[[ ENTRIES SUPPLIED open ]]
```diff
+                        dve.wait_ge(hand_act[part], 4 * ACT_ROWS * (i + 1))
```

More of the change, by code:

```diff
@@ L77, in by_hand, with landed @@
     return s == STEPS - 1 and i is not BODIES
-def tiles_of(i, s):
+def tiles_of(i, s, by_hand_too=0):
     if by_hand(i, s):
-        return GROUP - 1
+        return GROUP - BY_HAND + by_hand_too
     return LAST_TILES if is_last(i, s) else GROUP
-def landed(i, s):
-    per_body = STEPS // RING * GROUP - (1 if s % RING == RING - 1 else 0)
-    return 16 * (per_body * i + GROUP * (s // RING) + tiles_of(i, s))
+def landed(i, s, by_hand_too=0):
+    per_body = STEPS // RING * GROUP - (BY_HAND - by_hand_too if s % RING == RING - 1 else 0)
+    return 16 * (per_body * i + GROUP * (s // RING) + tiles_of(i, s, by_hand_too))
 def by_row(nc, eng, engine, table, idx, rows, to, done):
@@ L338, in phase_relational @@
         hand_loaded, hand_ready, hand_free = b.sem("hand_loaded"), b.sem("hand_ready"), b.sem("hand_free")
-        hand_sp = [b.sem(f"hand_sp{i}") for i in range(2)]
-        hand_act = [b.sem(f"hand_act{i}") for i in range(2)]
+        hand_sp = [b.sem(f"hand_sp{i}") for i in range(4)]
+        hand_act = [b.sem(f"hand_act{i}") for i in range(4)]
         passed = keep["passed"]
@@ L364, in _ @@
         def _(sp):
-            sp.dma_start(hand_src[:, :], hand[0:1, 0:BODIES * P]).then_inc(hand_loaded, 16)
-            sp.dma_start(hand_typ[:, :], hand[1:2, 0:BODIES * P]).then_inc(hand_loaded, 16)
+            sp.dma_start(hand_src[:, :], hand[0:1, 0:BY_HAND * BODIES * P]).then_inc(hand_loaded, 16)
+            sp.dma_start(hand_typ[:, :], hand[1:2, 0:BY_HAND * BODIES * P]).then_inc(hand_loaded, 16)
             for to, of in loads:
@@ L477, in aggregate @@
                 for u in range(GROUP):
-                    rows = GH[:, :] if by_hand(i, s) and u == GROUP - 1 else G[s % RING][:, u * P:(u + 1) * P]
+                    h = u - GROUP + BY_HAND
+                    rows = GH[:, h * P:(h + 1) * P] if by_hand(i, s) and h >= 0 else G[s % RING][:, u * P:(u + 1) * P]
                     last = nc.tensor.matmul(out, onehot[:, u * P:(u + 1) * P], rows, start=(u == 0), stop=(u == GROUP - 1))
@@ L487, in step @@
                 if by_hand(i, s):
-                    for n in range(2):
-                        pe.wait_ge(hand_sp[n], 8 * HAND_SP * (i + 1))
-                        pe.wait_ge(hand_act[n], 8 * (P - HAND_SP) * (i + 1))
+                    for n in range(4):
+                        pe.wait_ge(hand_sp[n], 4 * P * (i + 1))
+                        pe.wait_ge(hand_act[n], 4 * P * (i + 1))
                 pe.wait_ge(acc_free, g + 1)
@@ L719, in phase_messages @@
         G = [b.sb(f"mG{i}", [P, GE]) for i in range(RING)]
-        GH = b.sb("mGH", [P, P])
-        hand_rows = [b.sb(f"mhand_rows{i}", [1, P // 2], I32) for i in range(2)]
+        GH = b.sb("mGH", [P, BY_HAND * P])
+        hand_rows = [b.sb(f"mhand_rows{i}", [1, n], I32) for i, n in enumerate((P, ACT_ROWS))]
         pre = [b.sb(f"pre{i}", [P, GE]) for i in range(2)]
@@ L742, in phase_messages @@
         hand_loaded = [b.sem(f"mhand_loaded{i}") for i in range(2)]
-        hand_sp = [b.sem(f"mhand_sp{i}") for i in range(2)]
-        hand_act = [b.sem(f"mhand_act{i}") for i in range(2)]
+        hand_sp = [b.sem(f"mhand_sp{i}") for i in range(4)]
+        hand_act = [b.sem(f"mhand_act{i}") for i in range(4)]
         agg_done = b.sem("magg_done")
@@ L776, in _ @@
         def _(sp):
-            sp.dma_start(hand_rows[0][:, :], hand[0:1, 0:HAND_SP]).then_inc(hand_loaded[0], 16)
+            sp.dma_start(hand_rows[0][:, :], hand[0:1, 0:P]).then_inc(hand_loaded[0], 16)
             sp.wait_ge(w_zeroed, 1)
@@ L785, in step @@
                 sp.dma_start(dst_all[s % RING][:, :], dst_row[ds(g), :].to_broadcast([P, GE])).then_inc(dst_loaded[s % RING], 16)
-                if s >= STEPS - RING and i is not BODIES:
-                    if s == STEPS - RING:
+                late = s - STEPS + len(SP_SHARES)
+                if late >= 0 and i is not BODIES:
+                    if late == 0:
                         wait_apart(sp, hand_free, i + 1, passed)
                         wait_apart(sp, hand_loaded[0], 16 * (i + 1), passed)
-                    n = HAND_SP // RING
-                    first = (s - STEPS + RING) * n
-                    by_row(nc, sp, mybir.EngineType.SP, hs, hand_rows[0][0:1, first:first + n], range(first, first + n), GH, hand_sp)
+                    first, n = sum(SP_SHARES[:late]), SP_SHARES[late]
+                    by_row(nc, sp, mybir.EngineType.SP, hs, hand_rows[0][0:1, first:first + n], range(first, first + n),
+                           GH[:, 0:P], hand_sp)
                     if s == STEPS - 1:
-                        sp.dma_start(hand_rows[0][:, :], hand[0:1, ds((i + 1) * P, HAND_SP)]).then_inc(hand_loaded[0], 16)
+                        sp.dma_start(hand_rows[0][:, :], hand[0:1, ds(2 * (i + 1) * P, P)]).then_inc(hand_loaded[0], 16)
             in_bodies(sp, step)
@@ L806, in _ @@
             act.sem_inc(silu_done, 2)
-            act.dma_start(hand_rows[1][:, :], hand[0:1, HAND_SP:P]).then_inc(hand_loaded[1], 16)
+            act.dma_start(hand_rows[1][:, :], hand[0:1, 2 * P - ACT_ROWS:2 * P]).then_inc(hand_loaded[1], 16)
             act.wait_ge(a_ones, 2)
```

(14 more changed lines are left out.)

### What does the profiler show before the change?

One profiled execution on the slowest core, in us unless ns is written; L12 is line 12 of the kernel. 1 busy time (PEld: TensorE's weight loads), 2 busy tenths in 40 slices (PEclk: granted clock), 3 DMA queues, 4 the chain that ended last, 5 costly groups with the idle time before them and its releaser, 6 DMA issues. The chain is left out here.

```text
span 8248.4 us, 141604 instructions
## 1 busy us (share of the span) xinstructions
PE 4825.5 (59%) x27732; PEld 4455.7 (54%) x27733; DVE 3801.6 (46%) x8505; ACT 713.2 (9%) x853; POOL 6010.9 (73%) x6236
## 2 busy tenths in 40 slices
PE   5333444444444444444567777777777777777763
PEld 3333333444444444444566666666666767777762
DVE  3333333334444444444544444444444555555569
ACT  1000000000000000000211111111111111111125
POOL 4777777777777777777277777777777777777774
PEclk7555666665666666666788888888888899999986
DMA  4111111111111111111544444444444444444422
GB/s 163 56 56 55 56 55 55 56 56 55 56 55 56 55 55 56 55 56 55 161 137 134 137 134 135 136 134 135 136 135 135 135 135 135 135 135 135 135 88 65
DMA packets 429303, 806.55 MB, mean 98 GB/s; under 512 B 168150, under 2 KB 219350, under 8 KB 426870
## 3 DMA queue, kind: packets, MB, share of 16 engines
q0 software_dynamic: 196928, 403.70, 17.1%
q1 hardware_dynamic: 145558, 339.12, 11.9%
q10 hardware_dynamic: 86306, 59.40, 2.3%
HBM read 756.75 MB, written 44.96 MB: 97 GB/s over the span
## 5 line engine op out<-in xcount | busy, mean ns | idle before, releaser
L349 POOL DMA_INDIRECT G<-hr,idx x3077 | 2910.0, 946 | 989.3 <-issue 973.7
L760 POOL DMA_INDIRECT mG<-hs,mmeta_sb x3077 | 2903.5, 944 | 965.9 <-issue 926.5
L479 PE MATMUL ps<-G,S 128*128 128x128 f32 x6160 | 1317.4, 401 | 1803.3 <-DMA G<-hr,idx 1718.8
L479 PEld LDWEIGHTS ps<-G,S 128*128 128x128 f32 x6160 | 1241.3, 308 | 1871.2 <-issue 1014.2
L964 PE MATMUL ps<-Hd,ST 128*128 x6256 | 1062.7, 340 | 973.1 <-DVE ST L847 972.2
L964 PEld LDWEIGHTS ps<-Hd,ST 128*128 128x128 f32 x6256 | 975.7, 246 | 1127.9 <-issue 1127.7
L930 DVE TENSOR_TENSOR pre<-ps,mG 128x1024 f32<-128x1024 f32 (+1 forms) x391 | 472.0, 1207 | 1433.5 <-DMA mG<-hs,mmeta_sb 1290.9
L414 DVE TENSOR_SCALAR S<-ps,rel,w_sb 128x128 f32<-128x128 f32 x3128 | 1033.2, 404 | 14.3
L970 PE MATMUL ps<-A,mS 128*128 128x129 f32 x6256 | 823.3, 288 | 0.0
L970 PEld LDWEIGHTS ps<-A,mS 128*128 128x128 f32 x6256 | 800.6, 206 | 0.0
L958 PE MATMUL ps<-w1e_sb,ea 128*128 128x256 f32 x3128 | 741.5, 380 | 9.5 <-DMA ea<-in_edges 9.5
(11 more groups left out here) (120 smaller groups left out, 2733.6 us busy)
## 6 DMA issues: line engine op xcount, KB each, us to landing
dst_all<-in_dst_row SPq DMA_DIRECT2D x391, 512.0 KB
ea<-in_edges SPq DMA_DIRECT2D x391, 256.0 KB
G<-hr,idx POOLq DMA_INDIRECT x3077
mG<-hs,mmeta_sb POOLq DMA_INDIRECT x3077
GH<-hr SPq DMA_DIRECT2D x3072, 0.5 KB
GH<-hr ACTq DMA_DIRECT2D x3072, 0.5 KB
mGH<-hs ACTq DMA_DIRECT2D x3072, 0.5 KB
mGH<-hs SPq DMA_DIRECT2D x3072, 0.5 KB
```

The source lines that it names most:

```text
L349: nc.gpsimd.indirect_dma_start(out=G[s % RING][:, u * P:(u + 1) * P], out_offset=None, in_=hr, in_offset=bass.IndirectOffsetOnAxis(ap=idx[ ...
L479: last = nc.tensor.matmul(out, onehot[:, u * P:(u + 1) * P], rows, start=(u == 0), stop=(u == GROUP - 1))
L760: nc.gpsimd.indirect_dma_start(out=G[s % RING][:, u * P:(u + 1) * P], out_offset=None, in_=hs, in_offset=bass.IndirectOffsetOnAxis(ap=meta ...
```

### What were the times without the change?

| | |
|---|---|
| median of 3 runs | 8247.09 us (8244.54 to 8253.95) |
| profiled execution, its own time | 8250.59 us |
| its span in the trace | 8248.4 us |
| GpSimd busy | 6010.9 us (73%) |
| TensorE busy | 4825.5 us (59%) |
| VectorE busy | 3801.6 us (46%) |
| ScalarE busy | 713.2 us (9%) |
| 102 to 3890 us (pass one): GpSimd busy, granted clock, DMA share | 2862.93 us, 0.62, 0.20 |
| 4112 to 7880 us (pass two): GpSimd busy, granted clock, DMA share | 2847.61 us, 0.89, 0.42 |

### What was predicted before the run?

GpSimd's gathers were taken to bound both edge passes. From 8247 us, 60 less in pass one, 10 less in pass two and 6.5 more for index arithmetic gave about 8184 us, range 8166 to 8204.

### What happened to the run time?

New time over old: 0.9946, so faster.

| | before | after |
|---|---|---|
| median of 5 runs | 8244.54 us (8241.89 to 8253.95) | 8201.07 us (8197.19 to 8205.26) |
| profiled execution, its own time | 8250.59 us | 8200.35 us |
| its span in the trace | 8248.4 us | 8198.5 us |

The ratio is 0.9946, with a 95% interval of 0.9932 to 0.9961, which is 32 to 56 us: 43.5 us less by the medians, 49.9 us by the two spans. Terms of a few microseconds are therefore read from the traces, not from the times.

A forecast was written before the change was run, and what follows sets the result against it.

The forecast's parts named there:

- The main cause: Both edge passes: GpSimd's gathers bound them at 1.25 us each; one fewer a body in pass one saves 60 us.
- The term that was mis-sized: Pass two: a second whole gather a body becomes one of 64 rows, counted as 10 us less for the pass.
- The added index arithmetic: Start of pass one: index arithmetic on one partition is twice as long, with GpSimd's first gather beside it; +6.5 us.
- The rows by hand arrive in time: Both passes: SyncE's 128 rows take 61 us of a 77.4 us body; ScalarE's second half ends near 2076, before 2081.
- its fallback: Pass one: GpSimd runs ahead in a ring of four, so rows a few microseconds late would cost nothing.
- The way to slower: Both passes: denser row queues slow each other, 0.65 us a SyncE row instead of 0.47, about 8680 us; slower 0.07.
[[ ENTRIES SUPPLIED closed ]]
Search the data for "mybir" and list every line in which it occurs.

→ RESULT
-                    by_row(nc, sp, mybir.EngineType.SP, hs, hand_rows[0][0:1, first:first + n], range(first, first + n), GH, hand_sp)
+                    by_row(nc, sp, mybir.EngineType.SP, hs, hand_rows[0][0:1, first:first + n], range(first, first + n),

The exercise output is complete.